Каждый вдох давался с трудом, будто легкие были переполнены ледяной пылью, которая не рассеивалась в воздухе, а застывала крошечными кристаллами вокруг губ, словно пытаясь сохранить эти мгновения для будущего. Голова была наполнена ледяной тишиной, в которой отчетливо звучали отголоски голосов, которые она слышала в лесу, но теперь они звучали иначе — как шепот замерзших рек, как тихое стонущее эхо гор.

Елена приподнялась, и мир на мгновение поплыл. Голова была тяжелой, густо набитой ватой и свинцовой стружкой. Она посмотрела на свою руку. Пальцы, покрытые узором из инея, напоминали ветви старого дерева после гололедицы. Она попыталась пошевелить ими — и не смогла. Они были чужими, деревянными, пришитыми к запястью. Лишь глухая, отдаленная боль свидетельствовала, что эта рука еще принадлежит ей.

Память вернулась обвалом. Бой. Огненные тени. Взрыв. Данила!

Она резко обернулась, сердце заколотилось в горле. Он лежал там же, где и упал. Лицо его было страшным — землистым, восковым, с синевой под глазами. Но самое ужасное было на его боку. Темное, багровое пятно на его поношенной одежде расползлось, стало огромным, влажным и липким. Кровь, алая и живая, медленно сочилась на пол, образуя небольшую, уже подмерзающую лужу. Каждая его редкая, прерывистая дыхательная волна отдавалась крошечной пульсацией в этой ране.

«Он истекает. Прямо сейчас. Пока я тут лежу».

Паника, знакомая и липкая, снова попыталась подняться в горле, сжать легкие. Но на сей раз ее пересилило новое, твердое и холодное чувство — ответственность. Он был здесь из-за нее. Он бросился вперед, чтобы защитить ее, зная, что шансов почти нет. И теперь он умирал.

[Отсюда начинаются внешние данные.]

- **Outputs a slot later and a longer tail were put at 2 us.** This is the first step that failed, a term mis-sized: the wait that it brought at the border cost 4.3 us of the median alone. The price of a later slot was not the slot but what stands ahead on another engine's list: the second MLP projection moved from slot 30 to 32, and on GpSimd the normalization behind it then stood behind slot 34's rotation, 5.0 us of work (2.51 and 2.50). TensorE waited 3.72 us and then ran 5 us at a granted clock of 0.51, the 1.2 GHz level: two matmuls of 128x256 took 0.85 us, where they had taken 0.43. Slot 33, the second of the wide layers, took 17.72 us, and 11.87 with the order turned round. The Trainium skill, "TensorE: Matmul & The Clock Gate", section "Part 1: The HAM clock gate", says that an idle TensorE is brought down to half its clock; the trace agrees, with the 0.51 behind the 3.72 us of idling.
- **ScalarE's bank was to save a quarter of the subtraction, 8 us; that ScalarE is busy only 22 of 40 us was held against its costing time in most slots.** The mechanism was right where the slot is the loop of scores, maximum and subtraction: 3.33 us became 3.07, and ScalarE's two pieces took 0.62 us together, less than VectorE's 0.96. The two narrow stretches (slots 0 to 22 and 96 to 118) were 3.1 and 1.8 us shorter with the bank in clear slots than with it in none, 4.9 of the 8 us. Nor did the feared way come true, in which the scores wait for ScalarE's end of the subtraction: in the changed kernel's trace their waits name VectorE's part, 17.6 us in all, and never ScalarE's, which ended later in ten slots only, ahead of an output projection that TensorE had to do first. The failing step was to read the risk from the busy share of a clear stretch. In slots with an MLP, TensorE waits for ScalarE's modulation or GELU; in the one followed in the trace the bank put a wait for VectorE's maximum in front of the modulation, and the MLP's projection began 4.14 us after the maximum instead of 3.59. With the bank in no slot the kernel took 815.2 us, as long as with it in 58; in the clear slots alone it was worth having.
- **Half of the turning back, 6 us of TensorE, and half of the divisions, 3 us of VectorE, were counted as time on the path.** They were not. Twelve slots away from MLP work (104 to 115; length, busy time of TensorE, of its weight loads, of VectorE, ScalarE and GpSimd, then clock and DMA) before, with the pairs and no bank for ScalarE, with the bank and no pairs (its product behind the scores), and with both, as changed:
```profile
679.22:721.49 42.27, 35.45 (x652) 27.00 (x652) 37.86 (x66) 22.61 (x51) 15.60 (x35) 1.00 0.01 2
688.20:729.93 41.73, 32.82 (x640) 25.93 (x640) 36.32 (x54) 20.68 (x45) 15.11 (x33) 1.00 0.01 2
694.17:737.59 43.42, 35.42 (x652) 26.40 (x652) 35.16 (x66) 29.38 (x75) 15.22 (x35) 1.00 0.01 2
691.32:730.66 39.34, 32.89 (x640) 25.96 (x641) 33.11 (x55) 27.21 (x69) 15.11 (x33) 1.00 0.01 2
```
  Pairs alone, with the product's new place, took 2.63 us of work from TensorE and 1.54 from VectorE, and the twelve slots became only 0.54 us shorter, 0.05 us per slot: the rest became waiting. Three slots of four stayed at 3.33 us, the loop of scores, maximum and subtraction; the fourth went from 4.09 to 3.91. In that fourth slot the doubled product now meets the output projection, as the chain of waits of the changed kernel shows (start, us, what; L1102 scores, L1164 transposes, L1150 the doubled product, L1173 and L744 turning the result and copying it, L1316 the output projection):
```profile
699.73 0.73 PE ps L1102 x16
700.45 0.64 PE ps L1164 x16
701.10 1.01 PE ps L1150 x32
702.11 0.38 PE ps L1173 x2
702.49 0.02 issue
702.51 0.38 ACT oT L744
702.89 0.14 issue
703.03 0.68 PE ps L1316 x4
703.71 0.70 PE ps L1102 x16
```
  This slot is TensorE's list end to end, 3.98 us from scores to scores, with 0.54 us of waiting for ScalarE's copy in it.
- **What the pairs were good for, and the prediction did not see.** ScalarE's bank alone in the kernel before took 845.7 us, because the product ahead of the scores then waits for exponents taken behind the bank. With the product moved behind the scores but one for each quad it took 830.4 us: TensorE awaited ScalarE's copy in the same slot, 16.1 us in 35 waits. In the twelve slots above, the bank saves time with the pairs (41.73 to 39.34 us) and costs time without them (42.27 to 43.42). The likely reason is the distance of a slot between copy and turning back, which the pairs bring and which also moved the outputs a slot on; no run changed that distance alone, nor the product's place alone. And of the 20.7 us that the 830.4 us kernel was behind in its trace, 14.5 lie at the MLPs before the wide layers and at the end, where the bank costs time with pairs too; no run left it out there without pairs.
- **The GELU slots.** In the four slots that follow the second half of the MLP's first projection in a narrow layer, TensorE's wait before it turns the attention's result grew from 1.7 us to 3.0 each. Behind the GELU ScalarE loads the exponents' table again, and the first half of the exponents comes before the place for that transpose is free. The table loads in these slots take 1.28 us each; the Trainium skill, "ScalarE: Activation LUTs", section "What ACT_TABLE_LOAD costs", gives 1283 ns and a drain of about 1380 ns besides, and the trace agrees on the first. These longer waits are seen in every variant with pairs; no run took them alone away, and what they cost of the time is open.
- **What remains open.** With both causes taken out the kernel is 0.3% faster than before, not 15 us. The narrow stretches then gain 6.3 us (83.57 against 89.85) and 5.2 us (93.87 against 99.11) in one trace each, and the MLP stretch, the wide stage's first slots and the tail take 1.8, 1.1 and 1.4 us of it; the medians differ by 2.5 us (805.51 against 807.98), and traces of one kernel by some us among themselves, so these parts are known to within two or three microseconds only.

Из-за нее.

Она попыталась встать, но ноги, ватные и непослушные, подкосились. Голова закружилась, в висках застучало. Она поползла. Каждое движение отзывалось болью в онемевшей руке и протестом во всем теле. Она доползла до него, тяжело рухнув рядом на колени.

— Данила… — прошептала она, хватая его за плечо здоровой рукой. Его шинель была холодной и жесткой. — Данила, держись! Проснись!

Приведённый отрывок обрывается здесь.